* **TASK STATEMENT**
Please copy the lines below exactly, from the first one through the line showing "## The edit".

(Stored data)
========================================================================

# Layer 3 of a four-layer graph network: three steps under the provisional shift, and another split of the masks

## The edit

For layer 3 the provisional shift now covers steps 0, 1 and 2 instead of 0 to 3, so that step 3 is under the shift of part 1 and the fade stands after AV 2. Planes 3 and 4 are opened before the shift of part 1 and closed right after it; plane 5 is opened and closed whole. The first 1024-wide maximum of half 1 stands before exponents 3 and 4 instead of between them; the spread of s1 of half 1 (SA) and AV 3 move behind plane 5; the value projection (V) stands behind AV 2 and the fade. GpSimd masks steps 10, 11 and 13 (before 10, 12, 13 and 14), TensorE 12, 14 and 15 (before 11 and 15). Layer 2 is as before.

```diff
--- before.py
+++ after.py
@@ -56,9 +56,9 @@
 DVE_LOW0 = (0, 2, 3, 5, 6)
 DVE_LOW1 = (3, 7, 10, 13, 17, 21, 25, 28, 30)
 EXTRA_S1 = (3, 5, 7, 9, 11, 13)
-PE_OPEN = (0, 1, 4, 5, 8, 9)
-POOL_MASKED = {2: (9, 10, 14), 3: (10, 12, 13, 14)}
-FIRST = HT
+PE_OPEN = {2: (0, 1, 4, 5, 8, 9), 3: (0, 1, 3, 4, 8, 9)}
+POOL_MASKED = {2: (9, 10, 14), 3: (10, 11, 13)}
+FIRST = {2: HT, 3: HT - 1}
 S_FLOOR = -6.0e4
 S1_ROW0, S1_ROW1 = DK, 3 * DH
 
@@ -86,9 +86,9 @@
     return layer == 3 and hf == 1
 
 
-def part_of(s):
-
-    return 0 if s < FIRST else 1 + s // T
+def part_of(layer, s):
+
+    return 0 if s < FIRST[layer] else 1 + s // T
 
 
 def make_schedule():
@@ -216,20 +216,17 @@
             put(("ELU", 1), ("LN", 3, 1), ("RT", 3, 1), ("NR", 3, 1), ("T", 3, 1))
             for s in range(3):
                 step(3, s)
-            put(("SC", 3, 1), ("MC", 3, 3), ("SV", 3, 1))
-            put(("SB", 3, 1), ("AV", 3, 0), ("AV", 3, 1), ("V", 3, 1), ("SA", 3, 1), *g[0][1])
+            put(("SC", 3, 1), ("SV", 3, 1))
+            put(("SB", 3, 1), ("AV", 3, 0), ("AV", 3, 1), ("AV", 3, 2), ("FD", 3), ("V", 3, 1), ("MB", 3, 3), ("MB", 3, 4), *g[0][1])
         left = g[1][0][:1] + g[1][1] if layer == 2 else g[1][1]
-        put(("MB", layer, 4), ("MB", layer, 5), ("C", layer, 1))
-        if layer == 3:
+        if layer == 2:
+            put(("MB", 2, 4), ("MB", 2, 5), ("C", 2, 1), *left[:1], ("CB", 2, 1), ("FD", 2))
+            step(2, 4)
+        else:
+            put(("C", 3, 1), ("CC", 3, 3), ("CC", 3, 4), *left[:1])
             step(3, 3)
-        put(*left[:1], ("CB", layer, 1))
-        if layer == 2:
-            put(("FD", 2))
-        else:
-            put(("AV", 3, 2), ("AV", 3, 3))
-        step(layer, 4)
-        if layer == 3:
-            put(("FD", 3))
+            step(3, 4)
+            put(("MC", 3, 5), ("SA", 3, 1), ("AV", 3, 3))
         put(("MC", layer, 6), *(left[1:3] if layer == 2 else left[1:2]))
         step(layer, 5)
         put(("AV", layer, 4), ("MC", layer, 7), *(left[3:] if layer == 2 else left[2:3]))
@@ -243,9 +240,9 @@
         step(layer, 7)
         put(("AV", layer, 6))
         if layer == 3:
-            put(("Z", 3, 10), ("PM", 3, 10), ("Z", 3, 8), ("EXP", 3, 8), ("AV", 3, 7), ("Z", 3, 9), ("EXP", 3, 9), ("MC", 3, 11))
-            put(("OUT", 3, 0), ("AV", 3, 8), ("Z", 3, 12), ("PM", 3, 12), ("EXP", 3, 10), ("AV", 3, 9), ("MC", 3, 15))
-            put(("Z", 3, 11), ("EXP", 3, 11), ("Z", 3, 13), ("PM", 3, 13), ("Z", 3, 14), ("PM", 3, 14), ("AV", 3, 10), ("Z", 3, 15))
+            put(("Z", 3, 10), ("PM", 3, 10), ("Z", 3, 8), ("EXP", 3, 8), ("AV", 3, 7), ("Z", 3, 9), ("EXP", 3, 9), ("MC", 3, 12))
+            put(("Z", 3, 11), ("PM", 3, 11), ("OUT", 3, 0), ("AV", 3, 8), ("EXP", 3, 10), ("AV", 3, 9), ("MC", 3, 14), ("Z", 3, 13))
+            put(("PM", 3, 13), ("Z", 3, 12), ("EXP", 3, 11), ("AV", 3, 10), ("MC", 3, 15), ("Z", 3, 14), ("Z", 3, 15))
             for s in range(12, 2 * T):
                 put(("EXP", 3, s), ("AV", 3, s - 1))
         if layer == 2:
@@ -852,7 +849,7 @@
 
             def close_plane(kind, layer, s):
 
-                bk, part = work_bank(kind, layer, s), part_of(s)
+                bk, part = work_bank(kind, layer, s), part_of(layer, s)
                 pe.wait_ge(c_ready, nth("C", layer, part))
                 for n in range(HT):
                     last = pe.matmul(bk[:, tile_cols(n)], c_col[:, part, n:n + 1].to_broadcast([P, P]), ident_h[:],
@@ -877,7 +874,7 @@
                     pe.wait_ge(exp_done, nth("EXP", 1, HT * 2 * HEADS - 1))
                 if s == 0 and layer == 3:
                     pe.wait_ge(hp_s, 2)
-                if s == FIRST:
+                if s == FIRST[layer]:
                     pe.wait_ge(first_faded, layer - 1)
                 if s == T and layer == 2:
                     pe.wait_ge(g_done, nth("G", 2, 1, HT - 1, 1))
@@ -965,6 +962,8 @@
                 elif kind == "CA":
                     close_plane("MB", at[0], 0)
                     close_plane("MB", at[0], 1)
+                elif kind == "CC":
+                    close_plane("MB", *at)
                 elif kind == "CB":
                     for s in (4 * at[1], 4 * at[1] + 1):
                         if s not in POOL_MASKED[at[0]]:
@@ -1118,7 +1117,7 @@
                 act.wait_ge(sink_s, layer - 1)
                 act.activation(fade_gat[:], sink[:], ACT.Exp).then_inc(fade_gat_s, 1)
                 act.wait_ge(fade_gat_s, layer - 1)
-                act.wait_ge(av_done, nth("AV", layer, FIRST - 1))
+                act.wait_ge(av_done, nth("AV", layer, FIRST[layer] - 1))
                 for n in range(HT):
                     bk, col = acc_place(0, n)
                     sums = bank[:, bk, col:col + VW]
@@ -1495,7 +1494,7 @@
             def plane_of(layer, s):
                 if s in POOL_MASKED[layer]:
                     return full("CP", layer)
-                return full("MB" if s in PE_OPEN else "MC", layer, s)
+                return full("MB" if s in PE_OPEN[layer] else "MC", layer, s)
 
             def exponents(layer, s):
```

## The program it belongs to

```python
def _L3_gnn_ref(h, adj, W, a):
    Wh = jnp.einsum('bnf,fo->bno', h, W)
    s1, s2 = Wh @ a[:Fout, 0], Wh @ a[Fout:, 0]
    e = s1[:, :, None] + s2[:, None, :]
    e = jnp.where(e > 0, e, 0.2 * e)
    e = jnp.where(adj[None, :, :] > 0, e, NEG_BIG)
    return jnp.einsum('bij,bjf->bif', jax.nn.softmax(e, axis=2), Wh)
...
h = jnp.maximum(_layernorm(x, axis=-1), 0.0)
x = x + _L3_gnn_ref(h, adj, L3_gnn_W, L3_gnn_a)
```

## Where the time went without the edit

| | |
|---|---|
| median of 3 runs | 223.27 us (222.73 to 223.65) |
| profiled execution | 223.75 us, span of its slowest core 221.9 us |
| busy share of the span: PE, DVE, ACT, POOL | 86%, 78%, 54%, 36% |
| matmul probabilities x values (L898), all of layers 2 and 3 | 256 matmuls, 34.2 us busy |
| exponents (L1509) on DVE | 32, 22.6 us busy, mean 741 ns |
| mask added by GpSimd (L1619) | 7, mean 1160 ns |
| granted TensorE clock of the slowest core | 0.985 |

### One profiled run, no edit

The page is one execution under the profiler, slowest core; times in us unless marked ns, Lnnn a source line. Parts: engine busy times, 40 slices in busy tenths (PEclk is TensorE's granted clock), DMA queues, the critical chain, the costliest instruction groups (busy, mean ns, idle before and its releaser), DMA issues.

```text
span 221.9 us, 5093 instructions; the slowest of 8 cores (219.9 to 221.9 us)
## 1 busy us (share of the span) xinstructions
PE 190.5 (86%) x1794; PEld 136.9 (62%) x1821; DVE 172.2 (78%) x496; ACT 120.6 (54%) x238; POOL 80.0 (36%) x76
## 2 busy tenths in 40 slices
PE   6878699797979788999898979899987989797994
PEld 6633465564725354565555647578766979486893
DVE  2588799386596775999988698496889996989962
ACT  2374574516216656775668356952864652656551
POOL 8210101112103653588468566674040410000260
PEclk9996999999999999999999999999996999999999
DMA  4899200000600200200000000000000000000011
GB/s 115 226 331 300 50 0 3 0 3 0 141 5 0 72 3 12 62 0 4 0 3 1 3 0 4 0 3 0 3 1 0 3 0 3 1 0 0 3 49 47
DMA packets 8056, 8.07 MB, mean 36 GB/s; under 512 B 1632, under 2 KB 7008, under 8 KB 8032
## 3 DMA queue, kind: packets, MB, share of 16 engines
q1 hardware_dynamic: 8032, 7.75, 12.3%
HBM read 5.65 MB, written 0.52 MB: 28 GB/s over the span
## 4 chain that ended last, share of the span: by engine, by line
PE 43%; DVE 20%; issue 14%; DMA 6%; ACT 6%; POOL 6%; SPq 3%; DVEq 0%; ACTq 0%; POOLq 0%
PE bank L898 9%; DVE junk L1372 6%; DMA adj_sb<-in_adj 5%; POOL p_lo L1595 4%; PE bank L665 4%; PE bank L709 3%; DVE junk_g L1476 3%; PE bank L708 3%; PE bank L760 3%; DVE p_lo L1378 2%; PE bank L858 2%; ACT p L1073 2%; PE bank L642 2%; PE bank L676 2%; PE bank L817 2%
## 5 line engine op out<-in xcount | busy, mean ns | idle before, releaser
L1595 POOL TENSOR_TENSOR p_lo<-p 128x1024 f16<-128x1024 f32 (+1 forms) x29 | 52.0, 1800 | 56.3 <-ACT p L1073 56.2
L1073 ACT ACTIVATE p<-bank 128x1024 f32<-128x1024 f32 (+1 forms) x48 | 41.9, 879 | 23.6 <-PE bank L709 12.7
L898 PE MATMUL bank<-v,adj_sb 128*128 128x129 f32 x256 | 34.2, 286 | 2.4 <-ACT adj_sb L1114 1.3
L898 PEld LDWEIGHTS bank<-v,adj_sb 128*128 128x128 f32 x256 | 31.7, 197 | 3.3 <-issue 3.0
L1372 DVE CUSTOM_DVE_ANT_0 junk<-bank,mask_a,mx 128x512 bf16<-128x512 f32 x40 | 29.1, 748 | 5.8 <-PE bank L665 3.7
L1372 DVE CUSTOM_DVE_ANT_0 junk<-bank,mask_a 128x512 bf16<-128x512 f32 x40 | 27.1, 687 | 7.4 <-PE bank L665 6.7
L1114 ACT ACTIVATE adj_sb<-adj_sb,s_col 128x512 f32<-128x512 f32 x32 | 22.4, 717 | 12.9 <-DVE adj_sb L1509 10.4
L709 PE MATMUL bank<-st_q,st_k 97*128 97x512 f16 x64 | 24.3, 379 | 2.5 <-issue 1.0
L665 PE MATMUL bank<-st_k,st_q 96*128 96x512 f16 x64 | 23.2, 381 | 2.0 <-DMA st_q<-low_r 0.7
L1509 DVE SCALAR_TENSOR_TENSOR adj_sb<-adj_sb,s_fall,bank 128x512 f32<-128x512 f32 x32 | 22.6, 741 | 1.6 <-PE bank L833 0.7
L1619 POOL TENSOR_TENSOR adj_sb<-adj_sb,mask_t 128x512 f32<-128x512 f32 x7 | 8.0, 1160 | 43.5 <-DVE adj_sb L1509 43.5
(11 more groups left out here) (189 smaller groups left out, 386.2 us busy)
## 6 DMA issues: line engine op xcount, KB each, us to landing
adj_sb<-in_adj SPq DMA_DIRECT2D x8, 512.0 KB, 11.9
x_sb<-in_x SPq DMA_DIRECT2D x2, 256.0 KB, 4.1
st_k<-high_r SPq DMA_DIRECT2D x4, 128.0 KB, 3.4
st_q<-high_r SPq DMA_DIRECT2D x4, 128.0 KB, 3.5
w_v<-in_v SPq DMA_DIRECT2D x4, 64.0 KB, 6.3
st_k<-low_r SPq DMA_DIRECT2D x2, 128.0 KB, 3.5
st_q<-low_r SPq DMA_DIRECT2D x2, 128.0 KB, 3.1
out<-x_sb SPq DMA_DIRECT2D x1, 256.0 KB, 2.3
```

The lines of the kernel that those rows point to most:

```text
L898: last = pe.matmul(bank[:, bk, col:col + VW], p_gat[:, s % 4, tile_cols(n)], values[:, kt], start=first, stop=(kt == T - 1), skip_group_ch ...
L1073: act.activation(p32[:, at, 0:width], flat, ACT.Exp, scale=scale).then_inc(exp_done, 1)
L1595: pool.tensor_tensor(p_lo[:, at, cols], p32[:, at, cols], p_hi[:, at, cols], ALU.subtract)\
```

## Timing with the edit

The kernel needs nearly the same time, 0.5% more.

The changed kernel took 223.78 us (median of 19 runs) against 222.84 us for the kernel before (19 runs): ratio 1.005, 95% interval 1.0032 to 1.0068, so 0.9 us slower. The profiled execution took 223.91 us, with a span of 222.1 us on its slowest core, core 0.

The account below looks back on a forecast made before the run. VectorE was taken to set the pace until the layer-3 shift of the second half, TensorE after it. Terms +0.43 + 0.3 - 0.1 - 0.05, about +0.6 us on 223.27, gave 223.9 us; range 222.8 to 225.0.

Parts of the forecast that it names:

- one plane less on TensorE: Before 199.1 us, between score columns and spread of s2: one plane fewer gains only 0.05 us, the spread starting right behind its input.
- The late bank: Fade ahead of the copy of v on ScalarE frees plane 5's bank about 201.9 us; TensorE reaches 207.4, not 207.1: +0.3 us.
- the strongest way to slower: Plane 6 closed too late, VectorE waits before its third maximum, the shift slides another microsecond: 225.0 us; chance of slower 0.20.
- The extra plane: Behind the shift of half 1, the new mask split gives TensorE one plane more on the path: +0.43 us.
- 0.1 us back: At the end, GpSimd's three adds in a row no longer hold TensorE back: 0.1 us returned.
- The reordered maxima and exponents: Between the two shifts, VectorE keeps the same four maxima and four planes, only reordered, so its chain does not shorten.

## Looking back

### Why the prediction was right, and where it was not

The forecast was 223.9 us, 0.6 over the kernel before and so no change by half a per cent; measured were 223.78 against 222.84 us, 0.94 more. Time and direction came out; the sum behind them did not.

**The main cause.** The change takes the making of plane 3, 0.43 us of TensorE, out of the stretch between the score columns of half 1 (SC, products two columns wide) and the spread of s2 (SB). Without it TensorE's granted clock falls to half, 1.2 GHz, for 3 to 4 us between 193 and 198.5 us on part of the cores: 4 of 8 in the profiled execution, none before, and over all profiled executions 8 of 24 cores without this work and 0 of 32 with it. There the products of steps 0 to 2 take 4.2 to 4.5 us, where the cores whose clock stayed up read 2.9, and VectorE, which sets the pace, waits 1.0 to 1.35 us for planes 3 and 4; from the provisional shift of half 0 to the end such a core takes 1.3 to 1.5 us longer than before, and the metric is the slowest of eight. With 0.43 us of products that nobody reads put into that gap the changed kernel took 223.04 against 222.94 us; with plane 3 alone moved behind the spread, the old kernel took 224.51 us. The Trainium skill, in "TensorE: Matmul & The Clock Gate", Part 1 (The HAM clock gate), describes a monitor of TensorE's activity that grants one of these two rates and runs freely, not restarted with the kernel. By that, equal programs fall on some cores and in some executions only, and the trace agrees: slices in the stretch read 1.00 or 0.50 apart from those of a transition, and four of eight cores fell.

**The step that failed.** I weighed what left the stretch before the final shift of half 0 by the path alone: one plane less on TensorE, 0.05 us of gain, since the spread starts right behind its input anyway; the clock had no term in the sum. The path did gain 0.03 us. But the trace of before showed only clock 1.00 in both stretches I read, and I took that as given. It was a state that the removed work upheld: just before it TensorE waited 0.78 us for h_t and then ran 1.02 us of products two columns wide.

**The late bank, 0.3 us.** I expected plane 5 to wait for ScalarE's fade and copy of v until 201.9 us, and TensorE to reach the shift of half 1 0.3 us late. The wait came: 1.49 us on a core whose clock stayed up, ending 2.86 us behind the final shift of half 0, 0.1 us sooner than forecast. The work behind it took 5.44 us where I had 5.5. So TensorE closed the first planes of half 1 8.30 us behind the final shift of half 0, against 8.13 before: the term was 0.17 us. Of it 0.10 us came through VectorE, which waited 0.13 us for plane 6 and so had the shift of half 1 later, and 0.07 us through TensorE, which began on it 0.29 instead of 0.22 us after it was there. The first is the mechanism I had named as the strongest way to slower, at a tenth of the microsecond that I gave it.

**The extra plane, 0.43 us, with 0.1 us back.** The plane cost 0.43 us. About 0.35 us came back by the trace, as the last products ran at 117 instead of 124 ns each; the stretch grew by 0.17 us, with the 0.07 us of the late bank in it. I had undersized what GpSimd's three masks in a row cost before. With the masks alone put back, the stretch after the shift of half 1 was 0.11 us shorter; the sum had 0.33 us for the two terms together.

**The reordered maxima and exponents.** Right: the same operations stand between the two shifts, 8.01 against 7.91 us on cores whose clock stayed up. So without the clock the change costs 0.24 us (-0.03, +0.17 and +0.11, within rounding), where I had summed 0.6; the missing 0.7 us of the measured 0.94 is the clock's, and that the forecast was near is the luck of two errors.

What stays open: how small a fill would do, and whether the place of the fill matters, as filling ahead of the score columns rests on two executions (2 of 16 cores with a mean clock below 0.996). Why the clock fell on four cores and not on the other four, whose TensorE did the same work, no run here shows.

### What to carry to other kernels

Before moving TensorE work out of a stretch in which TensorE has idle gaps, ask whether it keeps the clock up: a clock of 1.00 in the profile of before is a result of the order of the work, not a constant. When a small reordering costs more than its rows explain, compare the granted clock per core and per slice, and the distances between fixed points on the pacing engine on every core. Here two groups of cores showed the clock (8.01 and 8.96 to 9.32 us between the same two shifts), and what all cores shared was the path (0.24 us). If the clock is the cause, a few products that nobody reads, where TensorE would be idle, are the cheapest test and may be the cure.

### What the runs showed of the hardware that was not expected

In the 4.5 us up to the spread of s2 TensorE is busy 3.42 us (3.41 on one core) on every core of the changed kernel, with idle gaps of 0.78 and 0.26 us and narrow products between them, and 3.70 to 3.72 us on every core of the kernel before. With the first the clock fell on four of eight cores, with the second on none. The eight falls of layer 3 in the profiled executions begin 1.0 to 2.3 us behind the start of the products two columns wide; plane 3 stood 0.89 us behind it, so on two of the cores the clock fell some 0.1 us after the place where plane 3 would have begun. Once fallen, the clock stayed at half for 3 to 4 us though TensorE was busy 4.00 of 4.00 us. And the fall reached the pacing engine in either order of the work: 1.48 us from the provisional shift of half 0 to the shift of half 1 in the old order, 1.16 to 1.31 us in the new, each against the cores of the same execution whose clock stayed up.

========================================================================

* **THE COMPLETED TASK**
# Layer 3 of a four-layer graph network: three steps under the provisional shift, and another split of the masks

## The edit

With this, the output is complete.